I kept hunting during the course of the act for my alarm to buzz on something inconsiderate or a jibe that pushed a stereotype. Sometimes I thought he was partly lecturing race to the audience, his tone a tad preachy but he never turned pundit, remaining a comic. 'Anger doesn't make you racist', he repeated a few times giving examples of excuses offered by people who made racist comments. He called himself a 'connoisseur of racism' and preferred the straight kind who gave it to people straight to their face instead of the 'subtle racism', he encountered often.

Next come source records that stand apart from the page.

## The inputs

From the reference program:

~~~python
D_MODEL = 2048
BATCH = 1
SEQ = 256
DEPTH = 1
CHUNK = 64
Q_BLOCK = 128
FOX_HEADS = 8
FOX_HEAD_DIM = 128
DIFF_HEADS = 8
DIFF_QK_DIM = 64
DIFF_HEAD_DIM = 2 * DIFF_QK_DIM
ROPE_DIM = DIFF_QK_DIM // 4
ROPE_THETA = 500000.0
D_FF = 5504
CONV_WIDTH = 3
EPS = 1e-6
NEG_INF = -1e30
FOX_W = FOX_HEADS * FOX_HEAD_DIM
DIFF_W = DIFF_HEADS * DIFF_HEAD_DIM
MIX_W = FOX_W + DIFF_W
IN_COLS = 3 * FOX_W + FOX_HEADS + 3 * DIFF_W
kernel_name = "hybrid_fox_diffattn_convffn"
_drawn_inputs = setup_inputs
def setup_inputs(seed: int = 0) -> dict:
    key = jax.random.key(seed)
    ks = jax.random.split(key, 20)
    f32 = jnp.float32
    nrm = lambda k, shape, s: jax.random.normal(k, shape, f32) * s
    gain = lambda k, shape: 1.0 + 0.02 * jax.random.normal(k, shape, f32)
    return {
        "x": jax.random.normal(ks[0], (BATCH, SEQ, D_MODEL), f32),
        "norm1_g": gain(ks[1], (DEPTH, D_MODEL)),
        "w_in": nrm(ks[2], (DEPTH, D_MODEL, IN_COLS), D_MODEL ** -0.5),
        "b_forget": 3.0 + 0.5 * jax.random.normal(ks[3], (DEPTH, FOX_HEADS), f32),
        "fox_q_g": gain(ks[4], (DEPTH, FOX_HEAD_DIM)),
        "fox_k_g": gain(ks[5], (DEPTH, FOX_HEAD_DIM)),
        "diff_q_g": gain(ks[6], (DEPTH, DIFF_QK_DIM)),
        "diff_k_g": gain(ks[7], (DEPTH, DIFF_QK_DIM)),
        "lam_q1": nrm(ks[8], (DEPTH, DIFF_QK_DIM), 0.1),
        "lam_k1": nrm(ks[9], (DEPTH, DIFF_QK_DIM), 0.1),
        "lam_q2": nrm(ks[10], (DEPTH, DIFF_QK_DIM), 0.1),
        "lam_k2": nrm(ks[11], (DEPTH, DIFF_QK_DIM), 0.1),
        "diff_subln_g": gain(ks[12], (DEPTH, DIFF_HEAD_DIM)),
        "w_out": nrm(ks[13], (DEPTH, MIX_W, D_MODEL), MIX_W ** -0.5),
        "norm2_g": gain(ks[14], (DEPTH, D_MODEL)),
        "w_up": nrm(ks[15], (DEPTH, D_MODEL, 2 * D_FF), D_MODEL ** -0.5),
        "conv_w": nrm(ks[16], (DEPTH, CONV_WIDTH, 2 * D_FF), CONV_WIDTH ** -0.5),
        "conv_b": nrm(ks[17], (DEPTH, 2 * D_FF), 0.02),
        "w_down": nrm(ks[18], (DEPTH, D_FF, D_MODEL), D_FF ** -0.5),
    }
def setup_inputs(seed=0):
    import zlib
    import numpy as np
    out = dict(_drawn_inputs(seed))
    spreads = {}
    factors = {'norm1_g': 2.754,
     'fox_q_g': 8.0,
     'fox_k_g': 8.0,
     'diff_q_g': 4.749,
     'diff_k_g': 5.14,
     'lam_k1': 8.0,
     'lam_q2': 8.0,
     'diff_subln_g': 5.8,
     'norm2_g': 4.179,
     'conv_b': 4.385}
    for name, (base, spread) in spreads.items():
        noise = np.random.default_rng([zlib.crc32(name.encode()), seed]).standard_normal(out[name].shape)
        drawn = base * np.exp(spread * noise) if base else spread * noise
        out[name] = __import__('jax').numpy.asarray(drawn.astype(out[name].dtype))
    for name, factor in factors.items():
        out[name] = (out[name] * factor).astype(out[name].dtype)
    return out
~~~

I have often heard Americans lack a sense of humour or irony. That itself is odd given the line up of the likes of Jon Stewart, Tina Fey, Chris Rock, Amy Poehler, Garry Shandling and the list is endless. To me the fact that jokes on blacks, whites, Russian accents, Arabs, halal, suicide bombers, the sign language interpreter at this show, Oscar Pistorious, the fake sign language interpreter at Nelson Mandela's memorial, deaf groups who would have watched the telecast, were all possible in public was a welcome change from what happens back home. The efficacy of comedy to get the point across was on full display. The night was Noah's and he had brought to the house his bag of jokes (perhaps some were recycled as I learnt from the Internet) and an absolutely refreshing new way of talking about race, if not a radical new way. The Daily Show has found a very worthy successor.